Ideal for graduate and advanced undergraduate courses on biomanufacturing, biochemical engineering, biopharmaceutical facility design, biochemistry, industrial microbiology, gene expression technology, and cell culture technology, Downstream Industrial Biotechnology is also a highly recommended resource for industry professionals and libraries.

About the Author
Editor-in-Chief Dr. Michael C. Flickinger is the Associate Director for Academic Programs of the Golden LEAF Biomanufacturing Training and Education Center (BTEC) and a Professor of Microbiology and Chemical and Biomolecular Engineering at North Carolina State University, Raleigh. 

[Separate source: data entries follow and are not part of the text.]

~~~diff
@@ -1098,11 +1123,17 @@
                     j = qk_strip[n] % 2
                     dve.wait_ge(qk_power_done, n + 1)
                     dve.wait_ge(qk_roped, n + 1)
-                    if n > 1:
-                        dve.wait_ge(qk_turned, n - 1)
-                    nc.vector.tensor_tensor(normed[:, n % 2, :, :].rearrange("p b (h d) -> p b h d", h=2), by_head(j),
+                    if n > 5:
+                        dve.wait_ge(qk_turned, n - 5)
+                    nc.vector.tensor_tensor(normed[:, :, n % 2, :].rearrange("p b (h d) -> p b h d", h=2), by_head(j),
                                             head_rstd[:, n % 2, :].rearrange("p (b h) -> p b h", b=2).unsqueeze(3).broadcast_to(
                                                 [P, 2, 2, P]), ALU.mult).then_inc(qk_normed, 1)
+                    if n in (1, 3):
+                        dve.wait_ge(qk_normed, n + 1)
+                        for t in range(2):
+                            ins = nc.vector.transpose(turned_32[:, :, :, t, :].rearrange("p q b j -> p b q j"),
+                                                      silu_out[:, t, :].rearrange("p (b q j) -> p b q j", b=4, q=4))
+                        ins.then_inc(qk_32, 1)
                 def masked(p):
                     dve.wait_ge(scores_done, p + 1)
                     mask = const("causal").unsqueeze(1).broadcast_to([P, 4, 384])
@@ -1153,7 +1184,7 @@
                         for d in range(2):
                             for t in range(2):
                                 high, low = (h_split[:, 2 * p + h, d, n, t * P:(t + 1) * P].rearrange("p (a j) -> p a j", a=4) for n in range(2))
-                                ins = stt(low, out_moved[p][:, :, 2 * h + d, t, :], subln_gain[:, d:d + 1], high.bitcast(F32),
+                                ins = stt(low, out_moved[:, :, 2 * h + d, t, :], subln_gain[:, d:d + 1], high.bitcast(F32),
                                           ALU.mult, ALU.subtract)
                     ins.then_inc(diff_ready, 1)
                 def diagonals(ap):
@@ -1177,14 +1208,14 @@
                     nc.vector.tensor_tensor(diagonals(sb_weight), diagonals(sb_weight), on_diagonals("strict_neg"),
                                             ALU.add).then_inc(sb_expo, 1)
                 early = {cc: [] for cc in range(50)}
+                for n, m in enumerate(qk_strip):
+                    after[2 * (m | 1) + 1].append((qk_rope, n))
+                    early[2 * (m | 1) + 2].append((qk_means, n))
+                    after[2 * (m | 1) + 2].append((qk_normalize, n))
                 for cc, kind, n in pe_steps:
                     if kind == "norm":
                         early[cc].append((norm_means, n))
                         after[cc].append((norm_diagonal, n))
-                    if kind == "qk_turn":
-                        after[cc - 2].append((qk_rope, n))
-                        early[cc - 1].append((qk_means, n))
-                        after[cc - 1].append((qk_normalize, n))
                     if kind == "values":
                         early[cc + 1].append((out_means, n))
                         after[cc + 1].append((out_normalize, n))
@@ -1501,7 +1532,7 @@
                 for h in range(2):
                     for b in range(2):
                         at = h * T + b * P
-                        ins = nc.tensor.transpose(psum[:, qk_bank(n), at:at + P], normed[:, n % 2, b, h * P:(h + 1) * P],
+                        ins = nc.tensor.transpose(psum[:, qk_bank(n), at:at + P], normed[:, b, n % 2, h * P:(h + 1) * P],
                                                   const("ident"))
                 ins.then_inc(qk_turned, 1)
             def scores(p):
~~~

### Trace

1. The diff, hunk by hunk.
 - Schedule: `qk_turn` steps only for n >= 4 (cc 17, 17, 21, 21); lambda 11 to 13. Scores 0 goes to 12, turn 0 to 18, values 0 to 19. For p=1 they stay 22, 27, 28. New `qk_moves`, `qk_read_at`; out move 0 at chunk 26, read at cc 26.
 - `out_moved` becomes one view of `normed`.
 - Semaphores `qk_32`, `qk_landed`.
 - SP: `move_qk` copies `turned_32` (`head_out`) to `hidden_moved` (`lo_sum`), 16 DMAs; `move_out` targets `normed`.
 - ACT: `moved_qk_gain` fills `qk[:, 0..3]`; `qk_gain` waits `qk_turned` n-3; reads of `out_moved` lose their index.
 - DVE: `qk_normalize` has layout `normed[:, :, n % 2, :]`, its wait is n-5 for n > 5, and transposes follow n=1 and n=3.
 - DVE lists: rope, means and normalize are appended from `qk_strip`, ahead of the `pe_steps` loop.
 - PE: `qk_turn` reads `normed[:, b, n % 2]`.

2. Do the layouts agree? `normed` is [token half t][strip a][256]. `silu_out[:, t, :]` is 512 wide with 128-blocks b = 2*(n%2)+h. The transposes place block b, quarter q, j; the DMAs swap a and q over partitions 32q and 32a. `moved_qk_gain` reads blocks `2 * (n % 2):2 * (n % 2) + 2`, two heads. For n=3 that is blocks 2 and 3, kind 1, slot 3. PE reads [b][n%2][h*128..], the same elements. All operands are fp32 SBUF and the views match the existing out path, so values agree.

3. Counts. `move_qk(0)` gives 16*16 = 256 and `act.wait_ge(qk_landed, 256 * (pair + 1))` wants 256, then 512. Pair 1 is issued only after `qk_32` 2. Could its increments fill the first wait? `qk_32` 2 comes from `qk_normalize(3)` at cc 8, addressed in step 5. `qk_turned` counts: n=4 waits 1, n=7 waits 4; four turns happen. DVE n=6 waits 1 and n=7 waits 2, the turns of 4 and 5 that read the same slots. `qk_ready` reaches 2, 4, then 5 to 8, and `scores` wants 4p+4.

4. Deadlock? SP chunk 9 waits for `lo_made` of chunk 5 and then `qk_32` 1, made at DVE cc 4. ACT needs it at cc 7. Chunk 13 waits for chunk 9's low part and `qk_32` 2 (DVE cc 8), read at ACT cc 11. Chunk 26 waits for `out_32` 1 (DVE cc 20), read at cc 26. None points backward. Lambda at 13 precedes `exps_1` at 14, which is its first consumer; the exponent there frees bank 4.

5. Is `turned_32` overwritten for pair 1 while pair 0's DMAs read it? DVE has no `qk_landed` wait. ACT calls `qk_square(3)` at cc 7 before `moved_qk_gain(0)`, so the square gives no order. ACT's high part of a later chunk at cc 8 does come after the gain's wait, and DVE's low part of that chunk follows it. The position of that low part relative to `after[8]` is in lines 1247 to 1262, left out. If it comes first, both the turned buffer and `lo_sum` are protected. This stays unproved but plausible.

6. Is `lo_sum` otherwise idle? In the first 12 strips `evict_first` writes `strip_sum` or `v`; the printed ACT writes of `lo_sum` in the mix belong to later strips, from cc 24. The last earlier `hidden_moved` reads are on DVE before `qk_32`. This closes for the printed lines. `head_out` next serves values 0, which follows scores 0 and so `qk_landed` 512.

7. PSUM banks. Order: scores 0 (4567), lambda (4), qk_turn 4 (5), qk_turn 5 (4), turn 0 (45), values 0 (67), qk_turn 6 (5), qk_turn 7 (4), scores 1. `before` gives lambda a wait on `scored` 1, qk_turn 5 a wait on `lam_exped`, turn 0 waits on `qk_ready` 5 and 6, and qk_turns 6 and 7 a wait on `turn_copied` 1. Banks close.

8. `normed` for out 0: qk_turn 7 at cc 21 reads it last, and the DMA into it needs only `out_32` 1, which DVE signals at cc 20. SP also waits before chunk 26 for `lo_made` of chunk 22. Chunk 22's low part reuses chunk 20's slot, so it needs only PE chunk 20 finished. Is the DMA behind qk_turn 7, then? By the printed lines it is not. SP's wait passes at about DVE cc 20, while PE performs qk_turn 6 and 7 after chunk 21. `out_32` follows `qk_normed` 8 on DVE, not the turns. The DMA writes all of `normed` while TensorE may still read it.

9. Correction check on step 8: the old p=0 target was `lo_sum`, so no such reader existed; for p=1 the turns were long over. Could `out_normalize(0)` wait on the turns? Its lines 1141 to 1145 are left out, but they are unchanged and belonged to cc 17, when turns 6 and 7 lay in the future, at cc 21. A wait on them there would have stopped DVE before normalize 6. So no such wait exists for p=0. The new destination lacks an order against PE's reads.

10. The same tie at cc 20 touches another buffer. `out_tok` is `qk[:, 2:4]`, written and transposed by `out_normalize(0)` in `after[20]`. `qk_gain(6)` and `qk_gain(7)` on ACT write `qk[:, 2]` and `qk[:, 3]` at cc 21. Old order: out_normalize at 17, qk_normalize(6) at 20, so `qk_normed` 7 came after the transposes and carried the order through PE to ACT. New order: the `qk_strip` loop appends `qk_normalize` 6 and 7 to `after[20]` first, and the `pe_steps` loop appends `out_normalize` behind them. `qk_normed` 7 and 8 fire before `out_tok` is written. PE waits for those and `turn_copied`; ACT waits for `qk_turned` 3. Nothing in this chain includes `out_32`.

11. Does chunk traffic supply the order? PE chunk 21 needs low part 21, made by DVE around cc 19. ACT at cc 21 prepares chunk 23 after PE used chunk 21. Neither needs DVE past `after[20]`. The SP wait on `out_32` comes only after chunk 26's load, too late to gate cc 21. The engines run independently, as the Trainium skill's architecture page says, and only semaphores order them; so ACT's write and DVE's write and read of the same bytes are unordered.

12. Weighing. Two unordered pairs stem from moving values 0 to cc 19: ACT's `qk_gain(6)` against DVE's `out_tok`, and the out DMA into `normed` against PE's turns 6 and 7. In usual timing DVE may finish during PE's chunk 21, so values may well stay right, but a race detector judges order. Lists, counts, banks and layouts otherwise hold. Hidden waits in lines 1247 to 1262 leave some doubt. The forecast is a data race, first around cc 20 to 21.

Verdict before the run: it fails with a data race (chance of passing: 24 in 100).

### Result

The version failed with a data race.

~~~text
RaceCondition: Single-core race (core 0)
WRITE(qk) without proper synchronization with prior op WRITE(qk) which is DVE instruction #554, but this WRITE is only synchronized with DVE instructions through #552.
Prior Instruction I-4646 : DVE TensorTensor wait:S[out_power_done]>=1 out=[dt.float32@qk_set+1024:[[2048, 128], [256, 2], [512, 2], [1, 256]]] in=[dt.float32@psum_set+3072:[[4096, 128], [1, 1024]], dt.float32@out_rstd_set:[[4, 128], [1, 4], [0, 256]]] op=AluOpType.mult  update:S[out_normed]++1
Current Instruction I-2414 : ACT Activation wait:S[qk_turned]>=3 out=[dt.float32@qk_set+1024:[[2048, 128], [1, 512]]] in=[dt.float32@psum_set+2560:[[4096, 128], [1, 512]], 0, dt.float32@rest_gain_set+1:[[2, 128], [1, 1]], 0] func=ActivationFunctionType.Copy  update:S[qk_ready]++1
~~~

Dr. Flickinger was Director of the University of Minnesota's Institute for Advanced Studies in Biological Process Technology, which was later renamed the Biotechnology Institute ), and a Professor of Biochemistry, Molecular Biology and Biophysics at the University of Minnesota, St. Paul. Prior to coming to Minnesota Dr. Flickinger was Director of the Fermentation Program at the National Cancer Institute in Frederick, Maryland.

Dr. Flickinger received his academic training at the University of Wisconsin, Madison.  (B.S. (1973) in microbial biochemistry;  M.S. (1975) and Ph.D. (1977) in pharmaceutical biochemistry.)  He did his postdoctoral work at the Laboratory for Renewable Resources Engineering  in the School of Chemical Engineering, Purdue University. 

He is Editor-in-Chief of the Encyclopedia of Industrial Biotechnology (Wiley, 2010) and Co-Editor of the Encyclopedia of Bioprocess Technology: Fermentation, Biocatalysis and Bioseparation (Wiley, 1999).